Objective: We aim to explore the effectiveness of virtual reality-assisted cognitive behavioral therapy (VRCBT) in the treatment of anxiety and depression in patients with anxiety disorders. We further compare the therapeutic effect of VRCBT with that of standard cognitive behavioral therapy (CBT), as well as investigate the long-term efficacy of VRCBT.Methods: As of March 3, 2020, a total of four databases (Web of Science, PubMed, PsycINFO, and Scopus) were retrieved, and two researchers independently conducted literature retrieval and research selection and performed data extraction. Methodological quality assessment was performed using the Cochrane risk of bias tool and Grading of Recommendation, Assessment, Development, and Evaluation tool (GRADE).Results: A total of 11 studies were included (n = 626; range, 25.3–43.8), and six randomized controlled trials were quantitatively analyzed. The main outcome was anxiety and depression, and the secondary outcome was the withdrawal rate and long-term effects. Meta-analysis showed that the therapeutic effect of VRCBT on anxiety was better than that of the waiting list group (WLG) (SMD = −0.92; 95% CI: −1.34, −0.50; p = 0.005, I2 = 66%, n = 276), while the therapeutic effect of VRCBT on anxiety was similar to that of standard CBT treatment (SMD = −0.26; 95% CI: −0.50, −0.01; p = 0.77, I2 = 0%, n = 150).
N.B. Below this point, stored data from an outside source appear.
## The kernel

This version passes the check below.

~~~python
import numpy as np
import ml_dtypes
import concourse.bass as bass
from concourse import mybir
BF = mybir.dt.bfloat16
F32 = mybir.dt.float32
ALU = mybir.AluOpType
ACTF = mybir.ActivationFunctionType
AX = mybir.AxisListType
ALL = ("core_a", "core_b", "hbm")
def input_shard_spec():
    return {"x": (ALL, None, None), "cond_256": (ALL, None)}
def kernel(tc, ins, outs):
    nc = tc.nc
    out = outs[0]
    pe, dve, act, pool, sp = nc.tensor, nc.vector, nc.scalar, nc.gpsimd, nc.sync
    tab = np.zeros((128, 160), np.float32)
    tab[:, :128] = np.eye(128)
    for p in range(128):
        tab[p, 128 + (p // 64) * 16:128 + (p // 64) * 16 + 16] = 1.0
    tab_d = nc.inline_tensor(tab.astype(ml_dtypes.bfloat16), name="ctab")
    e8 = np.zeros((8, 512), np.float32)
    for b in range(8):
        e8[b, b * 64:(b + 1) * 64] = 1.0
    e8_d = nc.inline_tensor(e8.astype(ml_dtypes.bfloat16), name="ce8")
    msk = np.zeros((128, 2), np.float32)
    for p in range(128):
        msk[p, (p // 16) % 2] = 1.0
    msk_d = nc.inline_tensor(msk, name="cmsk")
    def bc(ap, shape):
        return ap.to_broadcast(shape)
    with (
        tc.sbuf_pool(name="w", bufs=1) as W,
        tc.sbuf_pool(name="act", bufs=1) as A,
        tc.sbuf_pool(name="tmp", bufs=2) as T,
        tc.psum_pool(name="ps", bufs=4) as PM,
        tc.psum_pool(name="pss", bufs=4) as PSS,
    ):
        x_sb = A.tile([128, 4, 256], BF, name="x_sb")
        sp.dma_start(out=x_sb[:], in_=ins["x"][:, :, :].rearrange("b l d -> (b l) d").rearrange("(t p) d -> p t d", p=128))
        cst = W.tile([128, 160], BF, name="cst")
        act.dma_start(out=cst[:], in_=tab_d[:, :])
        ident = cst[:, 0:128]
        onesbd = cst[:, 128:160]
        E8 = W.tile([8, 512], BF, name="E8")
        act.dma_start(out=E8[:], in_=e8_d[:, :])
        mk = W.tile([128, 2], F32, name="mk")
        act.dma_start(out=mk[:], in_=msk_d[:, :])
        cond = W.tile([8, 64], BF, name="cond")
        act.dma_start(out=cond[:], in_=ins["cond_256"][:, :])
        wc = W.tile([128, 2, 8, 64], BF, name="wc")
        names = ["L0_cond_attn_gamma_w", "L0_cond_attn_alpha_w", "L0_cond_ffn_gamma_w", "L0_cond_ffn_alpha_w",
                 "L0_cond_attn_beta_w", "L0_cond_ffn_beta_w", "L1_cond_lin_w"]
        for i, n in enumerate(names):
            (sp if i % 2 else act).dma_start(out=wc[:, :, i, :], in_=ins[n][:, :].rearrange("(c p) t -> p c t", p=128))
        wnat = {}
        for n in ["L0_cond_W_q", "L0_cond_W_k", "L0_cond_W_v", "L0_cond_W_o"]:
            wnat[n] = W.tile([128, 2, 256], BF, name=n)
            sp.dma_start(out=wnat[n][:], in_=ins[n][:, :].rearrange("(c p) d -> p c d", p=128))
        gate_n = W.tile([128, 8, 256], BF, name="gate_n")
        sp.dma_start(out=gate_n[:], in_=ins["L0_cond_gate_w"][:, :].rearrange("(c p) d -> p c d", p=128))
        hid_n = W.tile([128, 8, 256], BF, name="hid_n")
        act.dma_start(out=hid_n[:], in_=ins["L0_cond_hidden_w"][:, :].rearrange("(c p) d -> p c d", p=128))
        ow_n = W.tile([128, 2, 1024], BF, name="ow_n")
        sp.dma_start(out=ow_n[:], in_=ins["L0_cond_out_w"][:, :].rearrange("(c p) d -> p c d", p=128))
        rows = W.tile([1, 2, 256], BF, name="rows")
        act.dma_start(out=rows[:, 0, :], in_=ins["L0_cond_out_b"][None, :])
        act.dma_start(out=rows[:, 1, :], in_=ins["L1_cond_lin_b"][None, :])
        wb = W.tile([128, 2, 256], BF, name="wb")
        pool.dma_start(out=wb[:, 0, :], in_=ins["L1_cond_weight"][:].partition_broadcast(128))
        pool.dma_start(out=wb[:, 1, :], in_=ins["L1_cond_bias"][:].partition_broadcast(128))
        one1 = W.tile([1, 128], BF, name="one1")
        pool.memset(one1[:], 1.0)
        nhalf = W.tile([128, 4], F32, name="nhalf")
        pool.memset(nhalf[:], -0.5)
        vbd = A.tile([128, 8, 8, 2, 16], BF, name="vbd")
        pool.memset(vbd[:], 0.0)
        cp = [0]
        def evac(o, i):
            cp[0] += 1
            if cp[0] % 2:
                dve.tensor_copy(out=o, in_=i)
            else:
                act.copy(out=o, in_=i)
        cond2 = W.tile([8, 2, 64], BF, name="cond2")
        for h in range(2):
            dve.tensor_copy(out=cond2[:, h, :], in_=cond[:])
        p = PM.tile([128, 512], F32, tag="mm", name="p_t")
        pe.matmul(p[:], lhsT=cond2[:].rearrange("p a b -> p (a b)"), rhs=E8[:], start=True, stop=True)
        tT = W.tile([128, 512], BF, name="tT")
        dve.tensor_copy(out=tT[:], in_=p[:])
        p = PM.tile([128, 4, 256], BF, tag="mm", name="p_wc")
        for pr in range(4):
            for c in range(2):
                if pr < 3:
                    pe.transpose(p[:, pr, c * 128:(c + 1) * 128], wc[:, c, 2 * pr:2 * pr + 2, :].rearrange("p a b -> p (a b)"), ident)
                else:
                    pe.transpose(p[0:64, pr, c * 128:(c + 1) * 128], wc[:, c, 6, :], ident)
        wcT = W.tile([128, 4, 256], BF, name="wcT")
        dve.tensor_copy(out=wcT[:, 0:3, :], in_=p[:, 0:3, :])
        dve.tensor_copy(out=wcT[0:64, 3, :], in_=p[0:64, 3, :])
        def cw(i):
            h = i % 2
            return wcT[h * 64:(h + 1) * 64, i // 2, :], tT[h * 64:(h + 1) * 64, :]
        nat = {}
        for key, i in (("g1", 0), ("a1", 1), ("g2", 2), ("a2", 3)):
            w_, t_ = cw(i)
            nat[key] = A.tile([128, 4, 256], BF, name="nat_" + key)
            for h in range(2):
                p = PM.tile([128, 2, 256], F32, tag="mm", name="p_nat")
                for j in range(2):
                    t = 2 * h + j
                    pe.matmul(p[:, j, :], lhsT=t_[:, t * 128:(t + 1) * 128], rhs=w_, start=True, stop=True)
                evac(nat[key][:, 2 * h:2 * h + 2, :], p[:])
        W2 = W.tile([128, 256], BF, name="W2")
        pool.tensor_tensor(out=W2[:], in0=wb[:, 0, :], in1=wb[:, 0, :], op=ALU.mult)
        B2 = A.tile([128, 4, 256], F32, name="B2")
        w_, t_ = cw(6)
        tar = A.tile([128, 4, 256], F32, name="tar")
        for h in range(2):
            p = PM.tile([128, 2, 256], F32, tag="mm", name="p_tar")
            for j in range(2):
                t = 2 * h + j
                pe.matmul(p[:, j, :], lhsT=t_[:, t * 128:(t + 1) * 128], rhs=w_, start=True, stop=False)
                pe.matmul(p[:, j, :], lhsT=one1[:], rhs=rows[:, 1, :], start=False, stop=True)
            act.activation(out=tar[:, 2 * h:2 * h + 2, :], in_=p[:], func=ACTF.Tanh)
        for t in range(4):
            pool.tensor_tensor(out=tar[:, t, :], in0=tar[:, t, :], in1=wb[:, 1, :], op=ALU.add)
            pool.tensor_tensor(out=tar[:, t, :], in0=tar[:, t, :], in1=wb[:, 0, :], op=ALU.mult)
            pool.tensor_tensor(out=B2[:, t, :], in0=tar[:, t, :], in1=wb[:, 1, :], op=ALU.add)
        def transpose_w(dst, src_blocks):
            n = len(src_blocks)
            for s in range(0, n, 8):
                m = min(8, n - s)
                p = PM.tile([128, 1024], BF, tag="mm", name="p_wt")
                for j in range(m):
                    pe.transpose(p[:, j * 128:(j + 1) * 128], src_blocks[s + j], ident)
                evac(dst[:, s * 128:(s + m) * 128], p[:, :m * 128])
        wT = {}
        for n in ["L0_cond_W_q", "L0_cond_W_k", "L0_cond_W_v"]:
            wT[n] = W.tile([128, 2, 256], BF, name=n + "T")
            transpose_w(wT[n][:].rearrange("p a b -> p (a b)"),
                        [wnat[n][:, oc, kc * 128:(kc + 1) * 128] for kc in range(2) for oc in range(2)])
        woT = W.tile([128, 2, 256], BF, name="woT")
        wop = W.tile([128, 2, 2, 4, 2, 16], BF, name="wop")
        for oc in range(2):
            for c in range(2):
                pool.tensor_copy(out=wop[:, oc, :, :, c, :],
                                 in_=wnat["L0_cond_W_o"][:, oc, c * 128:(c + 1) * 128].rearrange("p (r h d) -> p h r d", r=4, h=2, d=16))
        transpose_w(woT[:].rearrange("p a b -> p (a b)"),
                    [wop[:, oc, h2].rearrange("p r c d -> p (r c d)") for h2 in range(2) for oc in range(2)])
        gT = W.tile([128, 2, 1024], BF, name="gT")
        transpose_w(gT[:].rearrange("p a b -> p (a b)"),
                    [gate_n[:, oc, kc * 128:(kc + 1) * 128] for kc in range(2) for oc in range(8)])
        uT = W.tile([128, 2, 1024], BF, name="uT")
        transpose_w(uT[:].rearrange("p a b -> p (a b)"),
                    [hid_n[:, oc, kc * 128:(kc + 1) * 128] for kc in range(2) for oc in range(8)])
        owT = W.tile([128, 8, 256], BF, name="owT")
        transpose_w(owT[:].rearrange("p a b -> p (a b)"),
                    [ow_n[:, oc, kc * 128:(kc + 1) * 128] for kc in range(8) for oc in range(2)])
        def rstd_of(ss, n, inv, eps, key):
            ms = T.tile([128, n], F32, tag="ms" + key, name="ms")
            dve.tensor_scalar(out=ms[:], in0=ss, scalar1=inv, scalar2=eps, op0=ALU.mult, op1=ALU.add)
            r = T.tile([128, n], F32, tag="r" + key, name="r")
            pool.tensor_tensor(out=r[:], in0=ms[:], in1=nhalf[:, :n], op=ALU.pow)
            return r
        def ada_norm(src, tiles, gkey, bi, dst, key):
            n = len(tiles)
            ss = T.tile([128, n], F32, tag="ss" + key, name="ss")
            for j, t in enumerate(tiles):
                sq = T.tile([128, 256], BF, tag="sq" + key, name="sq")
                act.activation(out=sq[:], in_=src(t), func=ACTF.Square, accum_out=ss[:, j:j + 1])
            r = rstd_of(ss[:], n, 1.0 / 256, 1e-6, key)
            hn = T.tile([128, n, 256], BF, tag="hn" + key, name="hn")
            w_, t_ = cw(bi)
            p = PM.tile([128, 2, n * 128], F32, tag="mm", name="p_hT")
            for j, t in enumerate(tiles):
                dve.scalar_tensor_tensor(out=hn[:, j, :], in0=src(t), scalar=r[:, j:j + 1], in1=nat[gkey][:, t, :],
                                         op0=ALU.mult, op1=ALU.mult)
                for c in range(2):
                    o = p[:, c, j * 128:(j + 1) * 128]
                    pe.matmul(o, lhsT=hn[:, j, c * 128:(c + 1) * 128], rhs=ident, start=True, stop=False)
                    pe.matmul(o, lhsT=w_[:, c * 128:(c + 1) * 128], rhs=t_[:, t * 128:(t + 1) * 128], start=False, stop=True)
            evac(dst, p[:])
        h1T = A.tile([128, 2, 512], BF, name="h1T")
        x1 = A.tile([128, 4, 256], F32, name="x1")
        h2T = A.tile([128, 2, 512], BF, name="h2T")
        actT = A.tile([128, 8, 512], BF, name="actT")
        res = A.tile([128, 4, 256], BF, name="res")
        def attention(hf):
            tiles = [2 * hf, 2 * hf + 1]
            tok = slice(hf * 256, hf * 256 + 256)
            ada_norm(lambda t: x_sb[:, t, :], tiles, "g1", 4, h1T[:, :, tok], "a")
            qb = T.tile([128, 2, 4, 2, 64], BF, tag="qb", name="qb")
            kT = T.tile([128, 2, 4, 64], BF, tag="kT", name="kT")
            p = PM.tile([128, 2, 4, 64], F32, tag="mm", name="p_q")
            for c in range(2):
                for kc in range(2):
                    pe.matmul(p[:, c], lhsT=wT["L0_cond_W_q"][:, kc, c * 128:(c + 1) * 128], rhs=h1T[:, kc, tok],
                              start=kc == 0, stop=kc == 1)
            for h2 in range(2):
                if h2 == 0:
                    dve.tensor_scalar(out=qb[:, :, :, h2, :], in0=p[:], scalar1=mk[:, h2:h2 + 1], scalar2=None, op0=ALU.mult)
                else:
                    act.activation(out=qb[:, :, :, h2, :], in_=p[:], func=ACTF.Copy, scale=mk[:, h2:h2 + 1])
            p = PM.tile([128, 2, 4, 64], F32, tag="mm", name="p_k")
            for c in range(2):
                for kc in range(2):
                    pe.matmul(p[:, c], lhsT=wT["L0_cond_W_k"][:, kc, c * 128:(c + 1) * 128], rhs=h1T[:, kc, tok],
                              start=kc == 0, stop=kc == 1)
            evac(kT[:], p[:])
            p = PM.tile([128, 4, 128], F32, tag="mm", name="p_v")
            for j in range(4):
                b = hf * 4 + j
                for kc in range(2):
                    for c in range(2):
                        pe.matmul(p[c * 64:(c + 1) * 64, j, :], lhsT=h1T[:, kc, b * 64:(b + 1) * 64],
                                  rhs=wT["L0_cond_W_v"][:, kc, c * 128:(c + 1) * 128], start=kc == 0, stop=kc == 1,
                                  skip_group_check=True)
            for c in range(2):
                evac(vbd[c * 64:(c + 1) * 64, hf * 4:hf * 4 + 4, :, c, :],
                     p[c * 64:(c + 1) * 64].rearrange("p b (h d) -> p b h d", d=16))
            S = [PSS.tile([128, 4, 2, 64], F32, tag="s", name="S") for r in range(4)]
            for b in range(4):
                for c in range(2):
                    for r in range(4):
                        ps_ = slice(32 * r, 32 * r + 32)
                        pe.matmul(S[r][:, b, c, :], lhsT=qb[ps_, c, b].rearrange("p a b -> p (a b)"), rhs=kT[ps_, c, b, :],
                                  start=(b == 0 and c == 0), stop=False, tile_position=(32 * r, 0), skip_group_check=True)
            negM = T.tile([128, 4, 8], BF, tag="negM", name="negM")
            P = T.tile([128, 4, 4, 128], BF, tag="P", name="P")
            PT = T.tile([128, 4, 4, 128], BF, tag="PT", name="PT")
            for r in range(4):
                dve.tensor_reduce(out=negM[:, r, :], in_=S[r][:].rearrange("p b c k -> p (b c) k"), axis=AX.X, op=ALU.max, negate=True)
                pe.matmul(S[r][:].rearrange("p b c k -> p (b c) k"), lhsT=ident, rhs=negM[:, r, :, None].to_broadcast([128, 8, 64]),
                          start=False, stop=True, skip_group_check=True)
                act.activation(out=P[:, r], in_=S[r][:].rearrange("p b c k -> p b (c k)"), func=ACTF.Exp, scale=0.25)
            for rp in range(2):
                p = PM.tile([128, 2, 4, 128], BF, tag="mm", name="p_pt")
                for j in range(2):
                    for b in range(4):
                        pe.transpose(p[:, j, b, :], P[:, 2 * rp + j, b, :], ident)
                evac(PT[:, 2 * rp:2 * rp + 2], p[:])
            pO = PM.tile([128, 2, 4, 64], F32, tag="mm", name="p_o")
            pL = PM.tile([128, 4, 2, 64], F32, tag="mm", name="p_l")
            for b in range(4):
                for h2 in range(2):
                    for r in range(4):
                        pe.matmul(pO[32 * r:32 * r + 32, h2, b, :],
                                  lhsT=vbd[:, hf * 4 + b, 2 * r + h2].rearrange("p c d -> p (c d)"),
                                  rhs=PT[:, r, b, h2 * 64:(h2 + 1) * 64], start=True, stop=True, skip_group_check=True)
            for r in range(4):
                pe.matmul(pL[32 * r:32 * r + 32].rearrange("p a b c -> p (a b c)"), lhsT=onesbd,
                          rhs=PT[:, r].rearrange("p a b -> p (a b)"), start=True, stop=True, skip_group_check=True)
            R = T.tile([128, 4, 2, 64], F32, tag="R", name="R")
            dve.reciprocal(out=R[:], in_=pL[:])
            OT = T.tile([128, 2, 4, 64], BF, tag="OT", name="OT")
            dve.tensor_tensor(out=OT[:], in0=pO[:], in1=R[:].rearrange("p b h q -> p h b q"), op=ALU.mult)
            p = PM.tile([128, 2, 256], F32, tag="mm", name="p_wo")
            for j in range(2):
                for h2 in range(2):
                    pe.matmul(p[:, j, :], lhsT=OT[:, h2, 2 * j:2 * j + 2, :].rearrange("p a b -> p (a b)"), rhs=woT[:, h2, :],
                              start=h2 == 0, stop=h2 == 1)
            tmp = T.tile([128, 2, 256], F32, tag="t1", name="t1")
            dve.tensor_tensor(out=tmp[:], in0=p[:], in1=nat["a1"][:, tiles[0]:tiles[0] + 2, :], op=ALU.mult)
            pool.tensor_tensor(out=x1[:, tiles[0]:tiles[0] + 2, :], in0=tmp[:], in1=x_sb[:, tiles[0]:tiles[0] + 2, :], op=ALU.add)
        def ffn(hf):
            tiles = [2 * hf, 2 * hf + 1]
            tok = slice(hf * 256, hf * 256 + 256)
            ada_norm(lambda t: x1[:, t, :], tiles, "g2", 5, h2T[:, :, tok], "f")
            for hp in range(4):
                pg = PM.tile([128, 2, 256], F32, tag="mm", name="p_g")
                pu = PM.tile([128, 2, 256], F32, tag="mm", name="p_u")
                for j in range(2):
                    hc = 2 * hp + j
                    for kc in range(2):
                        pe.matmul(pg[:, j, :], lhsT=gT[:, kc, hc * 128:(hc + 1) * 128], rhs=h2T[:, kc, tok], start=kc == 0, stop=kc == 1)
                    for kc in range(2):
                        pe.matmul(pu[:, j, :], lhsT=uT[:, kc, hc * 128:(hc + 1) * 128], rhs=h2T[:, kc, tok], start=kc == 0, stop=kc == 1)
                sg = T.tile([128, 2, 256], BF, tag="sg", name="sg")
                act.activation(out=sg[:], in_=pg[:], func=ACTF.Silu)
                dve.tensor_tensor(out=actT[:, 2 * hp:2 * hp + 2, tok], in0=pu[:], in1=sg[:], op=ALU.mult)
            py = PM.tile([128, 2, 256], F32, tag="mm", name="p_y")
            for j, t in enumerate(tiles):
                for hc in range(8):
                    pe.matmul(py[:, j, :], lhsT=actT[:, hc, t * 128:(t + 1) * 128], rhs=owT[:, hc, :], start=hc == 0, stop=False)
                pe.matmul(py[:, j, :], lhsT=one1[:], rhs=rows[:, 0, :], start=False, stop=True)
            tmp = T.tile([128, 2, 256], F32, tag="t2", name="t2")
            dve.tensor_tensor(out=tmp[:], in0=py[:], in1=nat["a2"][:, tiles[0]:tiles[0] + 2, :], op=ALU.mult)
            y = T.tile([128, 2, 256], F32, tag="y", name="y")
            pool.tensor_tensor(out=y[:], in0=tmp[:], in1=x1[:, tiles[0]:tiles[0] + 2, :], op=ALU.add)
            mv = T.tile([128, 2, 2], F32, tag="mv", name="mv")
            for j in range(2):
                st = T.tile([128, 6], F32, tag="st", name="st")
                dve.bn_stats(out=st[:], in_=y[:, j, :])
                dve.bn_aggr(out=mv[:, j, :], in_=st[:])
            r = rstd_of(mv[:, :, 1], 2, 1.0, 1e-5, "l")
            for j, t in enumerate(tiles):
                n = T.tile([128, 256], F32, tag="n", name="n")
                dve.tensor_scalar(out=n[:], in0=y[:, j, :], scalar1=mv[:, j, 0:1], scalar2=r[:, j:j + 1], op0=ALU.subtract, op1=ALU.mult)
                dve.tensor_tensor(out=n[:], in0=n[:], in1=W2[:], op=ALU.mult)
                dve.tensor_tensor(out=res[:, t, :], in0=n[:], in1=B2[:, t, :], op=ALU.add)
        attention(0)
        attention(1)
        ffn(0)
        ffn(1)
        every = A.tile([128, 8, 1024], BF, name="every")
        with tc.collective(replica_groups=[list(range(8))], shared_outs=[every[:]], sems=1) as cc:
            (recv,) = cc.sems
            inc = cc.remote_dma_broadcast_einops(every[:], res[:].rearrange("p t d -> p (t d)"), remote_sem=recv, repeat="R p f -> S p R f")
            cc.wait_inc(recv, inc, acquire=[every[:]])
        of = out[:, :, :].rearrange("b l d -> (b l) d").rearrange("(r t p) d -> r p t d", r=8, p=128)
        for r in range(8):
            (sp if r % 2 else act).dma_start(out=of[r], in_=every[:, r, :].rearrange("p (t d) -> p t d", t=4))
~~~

We further found that the therapeutic effect of VRCBT on depression was better than that of the WLG (SMD = −1.29; 95% CI: −2.26, −0.32; p = 0.09, I2 = 58%, n = 74), while the effect of VRCBT was similar to that of standard CBT (SMD = −0.30; 95% CI: −0.67, −0.07; p = 0.39, I2 = 1%, n = 116). Of the five studies that reported withdrawal rates of patients during the VRCBT and CBT treatment process, the withdrawal rates of the VRCBT group and CBT group did not reach statistical significance (OR = 0.70, 1.48, p &gt; 0.05); only two studies reported the long-term effectiveness of VRCBT in anxiety and depression on patients with anxiety disorders.Conclusion: VRCBT treatment has a specific positive effect on patients with anxiety disorders (anxiety and depression). Compared with standard CBT, similar therapeutic effects can be achieved in the treatment of anxiety disorders. However, limited randomized controlled trials were included, requiring that these results be treated with caution.